How I Wanted to Live | Pursuing Passions

Lately, I’ve been admitting to myself and others that I’m living the life. I work for myself. I photograph love for a living. I live in an amazing apartment in a city of my very own choosing. I travel. I would be a fool to deny that this is incredible. But my lifestyle is so far off from what most of my peers are doing, I’m often not sure how to talk about it.

More than anything, I don’t want to give off the wrong impression. It’s far too easy to aggrandize this “living the life” declaration into a great endeavor or some huge achievement. I don’t feel like this has been the noble pursuit of passions that many people give speeches on. And I want to help people to see through it all. None of this is all that extraordinary or unattainable.

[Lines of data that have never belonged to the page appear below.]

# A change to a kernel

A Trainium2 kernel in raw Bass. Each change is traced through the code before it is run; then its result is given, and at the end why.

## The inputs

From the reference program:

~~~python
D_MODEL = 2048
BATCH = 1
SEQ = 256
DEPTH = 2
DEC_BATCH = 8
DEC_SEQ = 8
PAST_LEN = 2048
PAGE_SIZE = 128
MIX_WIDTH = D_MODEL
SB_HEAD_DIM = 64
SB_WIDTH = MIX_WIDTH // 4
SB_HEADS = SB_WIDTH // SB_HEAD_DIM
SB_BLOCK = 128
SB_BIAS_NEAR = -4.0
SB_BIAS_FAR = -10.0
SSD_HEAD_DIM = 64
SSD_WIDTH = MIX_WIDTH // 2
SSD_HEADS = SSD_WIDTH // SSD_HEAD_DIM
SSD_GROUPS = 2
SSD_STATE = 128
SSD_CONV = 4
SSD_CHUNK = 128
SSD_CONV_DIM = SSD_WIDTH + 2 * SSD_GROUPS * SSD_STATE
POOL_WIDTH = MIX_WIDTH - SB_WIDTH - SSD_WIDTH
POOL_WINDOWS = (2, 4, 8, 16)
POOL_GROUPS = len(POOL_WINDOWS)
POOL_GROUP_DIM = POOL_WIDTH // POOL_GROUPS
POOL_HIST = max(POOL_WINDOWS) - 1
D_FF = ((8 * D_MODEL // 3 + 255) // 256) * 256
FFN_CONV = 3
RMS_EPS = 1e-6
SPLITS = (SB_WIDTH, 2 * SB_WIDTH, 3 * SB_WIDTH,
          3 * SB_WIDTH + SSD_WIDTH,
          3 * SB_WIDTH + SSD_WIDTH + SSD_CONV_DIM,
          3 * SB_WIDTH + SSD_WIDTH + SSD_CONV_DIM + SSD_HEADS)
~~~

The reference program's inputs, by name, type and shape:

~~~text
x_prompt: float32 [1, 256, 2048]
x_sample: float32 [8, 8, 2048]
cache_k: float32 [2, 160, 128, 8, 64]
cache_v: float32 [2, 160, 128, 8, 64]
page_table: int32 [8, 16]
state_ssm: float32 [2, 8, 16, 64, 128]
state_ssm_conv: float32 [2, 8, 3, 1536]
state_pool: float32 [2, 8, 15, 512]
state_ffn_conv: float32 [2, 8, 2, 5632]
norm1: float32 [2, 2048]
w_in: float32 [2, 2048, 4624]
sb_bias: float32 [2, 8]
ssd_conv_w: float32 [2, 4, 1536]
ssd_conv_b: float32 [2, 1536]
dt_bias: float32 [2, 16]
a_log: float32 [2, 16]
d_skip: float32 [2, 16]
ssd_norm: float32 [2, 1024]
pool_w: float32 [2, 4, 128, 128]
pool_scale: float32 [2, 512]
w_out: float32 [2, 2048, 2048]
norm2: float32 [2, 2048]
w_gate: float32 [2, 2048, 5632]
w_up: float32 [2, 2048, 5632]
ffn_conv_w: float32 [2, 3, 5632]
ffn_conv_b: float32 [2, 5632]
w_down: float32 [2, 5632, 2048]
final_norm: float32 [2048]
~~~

I didn’t barrel through life with determination or purpose. In fact, I stumbled upon most of the pieces, and I’m still not done stumbling yet.

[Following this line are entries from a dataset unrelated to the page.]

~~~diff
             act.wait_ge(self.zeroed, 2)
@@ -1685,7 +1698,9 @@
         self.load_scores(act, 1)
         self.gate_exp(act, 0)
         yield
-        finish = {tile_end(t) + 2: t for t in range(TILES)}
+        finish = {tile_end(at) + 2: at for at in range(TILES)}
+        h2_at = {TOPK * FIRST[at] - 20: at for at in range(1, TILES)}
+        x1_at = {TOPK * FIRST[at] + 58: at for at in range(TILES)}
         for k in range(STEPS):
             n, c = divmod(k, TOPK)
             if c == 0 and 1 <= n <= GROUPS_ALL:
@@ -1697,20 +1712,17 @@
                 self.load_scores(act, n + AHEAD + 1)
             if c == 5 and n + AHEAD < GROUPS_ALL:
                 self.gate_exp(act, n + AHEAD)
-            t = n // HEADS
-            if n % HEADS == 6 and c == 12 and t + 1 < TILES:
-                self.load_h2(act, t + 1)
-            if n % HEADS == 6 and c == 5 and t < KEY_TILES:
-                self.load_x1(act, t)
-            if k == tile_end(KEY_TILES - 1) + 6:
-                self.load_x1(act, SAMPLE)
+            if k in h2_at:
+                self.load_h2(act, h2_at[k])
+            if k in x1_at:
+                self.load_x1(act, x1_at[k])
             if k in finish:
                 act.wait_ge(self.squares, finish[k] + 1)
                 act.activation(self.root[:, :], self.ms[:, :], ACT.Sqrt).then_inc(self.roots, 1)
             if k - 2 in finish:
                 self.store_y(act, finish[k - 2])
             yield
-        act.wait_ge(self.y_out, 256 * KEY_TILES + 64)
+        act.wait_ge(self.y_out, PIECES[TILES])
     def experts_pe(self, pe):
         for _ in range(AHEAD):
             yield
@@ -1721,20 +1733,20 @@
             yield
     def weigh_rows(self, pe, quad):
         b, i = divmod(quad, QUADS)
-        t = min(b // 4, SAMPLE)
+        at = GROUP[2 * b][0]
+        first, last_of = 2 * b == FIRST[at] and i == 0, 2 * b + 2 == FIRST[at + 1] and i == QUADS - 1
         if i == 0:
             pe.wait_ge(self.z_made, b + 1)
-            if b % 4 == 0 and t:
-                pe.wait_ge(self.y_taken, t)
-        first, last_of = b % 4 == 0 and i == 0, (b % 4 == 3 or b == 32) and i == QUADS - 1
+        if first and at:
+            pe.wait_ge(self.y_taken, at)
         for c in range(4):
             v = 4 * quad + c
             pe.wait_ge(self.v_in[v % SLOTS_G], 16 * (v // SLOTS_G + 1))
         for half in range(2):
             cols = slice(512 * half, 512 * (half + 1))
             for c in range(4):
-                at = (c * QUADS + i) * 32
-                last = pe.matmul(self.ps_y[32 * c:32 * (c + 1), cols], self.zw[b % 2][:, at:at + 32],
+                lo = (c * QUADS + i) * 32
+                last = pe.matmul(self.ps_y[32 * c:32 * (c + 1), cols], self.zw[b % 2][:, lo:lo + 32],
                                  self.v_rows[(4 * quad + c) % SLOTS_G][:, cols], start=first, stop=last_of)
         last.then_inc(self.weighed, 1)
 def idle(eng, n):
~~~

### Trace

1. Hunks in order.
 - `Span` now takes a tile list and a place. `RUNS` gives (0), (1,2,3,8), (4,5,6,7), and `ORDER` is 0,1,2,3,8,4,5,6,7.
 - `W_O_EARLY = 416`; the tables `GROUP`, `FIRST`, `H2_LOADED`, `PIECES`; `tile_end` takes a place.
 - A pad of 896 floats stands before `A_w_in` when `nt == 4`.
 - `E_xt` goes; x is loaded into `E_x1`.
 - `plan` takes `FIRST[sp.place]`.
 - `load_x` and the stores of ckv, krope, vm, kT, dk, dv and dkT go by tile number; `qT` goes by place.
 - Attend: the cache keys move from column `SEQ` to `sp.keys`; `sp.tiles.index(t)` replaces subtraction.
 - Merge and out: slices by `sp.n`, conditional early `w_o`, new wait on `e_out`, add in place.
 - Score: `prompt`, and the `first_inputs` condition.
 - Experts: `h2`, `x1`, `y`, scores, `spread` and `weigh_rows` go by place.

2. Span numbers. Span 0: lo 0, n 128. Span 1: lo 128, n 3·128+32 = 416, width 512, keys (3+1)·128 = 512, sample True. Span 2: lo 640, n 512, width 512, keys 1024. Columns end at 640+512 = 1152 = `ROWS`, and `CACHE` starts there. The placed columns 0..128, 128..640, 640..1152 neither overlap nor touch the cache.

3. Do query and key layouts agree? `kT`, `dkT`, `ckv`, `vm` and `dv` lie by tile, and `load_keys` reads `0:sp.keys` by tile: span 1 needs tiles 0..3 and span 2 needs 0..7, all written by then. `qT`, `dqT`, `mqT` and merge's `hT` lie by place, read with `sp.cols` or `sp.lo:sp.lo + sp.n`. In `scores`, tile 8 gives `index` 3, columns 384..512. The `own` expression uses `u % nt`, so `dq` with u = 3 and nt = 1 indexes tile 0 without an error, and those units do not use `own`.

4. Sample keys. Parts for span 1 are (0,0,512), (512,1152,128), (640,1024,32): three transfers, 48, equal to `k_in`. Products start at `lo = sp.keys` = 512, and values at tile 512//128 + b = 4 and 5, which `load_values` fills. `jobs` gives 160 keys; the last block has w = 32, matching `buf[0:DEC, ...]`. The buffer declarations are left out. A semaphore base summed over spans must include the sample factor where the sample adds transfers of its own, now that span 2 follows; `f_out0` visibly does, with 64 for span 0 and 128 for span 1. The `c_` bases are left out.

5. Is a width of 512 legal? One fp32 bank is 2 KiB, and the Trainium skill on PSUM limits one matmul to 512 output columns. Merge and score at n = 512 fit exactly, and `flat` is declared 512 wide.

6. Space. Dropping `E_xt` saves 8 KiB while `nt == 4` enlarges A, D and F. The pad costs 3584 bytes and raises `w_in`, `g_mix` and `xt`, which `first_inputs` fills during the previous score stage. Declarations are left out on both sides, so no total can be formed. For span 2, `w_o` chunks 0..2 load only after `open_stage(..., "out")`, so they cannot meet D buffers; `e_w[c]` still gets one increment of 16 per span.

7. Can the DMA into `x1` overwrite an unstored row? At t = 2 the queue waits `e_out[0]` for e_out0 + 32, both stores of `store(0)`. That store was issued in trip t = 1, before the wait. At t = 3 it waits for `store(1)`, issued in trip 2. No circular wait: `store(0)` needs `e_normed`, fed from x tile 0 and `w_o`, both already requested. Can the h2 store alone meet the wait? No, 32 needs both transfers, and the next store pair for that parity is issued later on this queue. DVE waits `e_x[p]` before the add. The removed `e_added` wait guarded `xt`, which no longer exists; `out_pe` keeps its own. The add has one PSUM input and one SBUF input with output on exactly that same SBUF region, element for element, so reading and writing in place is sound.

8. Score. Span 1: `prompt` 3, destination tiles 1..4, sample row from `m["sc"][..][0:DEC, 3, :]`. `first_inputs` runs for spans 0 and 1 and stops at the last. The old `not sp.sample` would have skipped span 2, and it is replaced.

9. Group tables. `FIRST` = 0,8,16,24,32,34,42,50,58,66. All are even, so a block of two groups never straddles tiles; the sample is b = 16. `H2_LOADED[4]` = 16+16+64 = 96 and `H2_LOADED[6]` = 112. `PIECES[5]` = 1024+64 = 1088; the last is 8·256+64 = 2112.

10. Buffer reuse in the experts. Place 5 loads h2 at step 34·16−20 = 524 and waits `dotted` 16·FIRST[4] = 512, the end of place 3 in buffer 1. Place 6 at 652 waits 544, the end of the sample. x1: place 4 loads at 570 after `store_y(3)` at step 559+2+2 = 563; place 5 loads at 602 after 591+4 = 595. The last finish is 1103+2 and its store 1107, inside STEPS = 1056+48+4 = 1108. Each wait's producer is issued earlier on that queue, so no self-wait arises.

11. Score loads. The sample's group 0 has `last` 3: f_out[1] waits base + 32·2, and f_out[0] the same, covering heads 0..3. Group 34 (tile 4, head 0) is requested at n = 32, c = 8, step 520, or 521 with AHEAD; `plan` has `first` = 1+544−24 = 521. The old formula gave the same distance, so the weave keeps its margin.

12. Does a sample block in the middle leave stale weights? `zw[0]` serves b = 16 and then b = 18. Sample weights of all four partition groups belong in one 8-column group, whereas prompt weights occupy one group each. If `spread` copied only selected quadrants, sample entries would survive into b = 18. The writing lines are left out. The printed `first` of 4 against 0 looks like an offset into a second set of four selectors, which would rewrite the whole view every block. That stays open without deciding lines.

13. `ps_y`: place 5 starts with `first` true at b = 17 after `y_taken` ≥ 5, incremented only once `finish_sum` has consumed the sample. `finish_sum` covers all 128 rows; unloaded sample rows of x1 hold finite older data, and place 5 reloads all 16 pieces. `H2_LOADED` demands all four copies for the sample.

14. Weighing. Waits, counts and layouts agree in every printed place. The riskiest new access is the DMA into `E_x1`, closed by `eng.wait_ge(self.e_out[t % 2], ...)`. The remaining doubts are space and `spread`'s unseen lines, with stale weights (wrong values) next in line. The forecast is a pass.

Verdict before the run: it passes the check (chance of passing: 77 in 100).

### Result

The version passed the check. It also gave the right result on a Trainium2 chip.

The first half of my life went largely as prescribed. I did well in school, got into a good university, and even embarked as a pre-med student. But by sophomore year, my approach shifted.  Something caused me to abandon the set path, and it wasn’t a passion for photography or a desire to start a business.  To the contrary, I still had no better plan than becoming a doctor. Creating a new path had nothing to do with what I wanted to do, but how I wanted to live.  Balance. Control over my own time, variety in my schedule, and daily explorations of the world around me.

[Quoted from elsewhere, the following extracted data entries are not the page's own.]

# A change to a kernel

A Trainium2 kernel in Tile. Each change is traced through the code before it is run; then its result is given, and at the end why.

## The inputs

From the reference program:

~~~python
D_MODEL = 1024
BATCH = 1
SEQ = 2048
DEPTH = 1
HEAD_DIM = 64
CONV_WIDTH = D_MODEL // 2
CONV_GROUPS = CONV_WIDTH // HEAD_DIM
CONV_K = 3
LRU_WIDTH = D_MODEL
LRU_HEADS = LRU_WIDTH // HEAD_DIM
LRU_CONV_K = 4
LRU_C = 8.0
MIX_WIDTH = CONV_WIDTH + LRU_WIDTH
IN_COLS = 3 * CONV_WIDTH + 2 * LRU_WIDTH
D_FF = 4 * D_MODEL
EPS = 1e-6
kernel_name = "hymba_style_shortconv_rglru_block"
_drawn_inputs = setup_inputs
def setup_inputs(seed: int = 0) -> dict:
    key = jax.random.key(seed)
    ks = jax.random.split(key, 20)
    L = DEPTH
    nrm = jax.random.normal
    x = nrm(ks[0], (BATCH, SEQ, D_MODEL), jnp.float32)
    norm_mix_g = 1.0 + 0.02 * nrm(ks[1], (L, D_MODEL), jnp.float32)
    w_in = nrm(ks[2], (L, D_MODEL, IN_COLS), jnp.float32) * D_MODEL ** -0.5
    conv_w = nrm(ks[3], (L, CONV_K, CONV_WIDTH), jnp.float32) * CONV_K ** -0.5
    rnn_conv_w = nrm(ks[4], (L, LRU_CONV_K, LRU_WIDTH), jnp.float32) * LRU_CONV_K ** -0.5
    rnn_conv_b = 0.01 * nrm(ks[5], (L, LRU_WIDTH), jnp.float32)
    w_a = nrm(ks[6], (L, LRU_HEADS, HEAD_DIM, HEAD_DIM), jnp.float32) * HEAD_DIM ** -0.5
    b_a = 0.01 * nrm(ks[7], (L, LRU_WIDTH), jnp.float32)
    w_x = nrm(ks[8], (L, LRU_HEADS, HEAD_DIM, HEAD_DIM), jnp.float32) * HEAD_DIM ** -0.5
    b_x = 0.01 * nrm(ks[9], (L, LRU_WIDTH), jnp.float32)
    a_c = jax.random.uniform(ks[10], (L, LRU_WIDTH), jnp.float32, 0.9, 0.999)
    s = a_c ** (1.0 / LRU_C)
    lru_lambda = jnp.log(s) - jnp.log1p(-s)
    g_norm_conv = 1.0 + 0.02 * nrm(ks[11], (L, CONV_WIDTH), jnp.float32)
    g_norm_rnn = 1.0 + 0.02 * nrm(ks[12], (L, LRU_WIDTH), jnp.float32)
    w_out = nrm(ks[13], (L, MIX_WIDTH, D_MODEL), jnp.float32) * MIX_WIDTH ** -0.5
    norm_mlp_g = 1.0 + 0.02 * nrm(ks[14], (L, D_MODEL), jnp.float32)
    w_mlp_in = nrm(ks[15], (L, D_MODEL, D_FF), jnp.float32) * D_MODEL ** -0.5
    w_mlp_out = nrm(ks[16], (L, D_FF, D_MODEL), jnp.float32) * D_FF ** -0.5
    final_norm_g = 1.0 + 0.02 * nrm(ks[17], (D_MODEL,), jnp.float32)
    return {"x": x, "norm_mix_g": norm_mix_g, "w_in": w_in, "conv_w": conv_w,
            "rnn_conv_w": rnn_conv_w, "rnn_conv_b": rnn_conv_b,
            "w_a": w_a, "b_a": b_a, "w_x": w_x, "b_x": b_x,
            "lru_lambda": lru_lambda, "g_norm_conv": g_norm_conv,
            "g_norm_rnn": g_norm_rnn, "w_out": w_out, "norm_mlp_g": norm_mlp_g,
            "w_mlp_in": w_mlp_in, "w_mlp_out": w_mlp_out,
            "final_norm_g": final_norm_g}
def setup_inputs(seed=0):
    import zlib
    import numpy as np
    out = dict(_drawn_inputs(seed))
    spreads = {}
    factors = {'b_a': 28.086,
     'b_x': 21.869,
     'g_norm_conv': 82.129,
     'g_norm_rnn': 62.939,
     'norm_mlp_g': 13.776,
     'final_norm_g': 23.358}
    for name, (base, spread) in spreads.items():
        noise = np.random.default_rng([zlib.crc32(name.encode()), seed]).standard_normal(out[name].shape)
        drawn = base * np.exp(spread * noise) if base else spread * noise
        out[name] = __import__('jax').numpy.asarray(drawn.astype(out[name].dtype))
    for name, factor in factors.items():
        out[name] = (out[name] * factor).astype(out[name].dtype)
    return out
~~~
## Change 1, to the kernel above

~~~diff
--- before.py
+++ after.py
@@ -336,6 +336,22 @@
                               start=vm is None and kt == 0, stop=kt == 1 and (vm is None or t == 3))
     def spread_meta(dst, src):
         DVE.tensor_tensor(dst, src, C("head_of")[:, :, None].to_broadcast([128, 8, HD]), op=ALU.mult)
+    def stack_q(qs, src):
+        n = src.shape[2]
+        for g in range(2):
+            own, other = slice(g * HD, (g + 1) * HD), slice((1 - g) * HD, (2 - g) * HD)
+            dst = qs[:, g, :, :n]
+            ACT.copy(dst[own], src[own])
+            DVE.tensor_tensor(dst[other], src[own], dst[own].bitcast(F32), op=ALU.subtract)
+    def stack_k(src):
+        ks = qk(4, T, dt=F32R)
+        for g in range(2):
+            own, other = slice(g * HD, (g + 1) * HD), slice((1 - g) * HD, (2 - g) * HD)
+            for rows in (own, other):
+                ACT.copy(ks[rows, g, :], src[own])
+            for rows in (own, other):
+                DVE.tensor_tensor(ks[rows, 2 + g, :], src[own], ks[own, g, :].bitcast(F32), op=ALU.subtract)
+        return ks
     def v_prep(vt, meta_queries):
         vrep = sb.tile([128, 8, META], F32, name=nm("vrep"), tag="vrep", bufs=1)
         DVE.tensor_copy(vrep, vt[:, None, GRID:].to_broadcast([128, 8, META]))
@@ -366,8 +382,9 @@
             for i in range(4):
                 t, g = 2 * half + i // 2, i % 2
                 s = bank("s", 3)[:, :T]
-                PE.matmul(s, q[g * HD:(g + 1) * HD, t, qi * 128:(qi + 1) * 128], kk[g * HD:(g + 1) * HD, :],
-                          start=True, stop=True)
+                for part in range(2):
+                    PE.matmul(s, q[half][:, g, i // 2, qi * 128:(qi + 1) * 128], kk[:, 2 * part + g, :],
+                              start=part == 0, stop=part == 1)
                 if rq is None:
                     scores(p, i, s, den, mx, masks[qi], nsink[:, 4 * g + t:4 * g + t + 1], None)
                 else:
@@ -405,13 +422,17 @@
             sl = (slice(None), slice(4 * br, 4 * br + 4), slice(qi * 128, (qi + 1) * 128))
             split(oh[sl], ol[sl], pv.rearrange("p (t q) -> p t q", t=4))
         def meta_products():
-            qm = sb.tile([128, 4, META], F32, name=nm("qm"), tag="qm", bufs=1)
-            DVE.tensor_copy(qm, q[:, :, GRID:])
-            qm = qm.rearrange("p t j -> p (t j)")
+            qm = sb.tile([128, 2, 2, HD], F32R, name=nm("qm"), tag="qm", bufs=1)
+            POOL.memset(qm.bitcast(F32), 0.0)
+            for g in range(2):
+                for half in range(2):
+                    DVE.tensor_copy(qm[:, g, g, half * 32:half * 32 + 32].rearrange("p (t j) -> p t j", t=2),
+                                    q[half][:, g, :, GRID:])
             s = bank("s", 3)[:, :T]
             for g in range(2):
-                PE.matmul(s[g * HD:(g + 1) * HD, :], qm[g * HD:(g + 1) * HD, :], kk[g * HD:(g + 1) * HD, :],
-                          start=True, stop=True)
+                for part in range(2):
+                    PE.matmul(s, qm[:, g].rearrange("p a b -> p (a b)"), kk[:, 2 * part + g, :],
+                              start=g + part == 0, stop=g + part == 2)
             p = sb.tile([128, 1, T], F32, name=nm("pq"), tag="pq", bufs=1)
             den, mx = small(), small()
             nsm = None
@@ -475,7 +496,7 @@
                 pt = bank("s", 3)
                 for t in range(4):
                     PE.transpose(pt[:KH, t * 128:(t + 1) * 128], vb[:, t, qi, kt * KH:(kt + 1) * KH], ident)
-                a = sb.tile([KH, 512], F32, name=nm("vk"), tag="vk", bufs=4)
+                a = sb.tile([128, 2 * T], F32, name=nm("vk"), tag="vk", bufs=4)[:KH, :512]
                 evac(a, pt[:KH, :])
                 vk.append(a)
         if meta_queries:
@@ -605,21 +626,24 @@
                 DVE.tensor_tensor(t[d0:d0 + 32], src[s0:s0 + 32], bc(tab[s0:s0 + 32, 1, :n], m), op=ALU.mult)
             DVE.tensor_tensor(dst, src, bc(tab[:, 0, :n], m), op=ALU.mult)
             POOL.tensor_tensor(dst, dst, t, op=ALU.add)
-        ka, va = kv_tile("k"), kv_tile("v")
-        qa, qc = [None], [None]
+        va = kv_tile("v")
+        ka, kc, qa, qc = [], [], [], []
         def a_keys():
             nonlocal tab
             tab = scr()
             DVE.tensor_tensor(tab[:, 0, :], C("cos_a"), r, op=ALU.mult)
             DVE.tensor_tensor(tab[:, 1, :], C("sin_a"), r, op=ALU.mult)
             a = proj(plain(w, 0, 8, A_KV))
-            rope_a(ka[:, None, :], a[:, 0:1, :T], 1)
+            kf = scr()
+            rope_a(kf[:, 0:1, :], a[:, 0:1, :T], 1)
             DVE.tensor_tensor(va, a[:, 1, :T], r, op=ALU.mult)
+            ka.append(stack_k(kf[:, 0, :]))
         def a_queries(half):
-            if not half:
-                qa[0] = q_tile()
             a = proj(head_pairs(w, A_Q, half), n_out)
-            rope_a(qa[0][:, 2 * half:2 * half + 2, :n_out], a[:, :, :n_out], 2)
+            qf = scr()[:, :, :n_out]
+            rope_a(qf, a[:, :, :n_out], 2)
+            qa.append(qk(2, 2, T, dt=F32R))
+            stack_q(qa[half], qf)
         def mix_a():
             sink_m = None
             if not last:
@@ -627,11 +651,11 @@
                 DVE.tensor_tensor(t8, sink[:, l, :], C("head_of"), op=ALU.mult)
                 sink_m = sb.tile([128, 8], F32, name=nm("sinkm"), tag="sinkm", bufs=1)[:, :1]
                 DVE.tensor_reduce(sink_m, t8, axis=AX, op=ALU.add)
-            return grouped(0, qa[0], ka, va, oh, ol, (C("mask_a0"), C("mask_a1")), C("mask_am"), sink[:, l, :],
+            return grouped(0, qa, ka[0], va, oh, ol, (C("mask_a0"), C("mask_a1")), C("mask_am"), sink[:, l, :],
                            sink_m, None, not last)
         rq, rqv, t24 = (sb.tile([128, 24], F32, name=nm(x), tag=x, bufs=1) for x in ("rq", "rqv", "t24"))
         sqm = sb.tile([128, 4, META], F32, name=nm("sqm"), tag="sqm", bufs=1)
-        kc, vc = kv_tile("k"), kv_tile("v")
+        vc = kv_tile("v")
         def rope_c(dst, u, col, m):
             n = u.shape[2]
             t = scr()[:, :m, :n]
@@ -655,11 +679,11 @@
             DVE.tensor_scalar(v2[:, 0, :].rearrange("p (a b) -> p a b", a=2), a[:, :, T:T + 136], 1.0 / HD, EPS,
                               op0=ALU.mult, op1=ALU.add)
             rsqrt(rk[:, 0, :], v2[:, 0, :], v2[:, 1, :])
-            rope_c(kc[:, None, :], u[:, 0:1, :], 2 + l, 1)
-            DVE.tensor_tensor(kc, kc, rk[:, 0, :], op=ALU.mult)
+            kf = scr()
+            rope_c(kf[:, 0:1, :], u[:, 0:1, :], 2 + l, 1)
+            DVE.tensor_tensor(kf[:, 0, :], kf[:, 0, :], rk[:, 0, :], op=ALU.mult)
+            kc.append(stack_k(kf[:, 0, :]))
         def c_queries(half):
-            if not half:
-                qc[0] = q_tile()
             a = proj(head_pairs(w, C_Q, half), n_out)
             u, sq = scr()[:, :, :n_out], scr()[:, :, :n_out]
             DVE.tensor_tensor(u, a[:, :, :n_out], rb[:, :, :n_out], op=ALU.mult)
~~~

It was also just as much about cowardice as courage. People don’t often mention cowardice in the story of their pursuit of passions, but I would not have done any of this without a hearty dose of fear. When it came to being pre-med at Duke, a huge part of me was just scared to compete within the prescribed rules; I was a tiny, tiny fish in a huge ocean. I feared failure. But I was also just audacious enough to think I could abandon that whole game, make up my own rules, and get away with it. So rather than choose a career path or climb a ladder of success, I started to create a lifestyle for myself. I began by designing my own major.

The short version of what happened next is that I graduated, decided to move to California, taught for a year, worked in an after school program for a year, and only in the last 6 months have I begun doing photography full time. Each of these steps has developed just as much because of serendipity and the graciousness of others around me as it has because of my constant referral back to how I want to live. I have a million more things I would love to share about each of the steps I’ve taken and all of the things that are still hanging on by a thread, yet to be determined. But I will save that for another post. For now I’ll say this– I am incredibly thankful to have made my way here.

If anyone out there is feeling stuck in their lives, trapped by what they are doing and unsure what they should be doing instead, I invite you to imagine– how do you want to live? Painting the picture in your mind has an amazing way of helping you to make things fall into place. There’s nothing more beautiful than realizing you can see an answer and and actualize it in your own life.

A photograph to top off my feelings of how amazing it is to live a life that I love. Sunset, from the last wedding that I shot this year. Real life sure beats photoshop.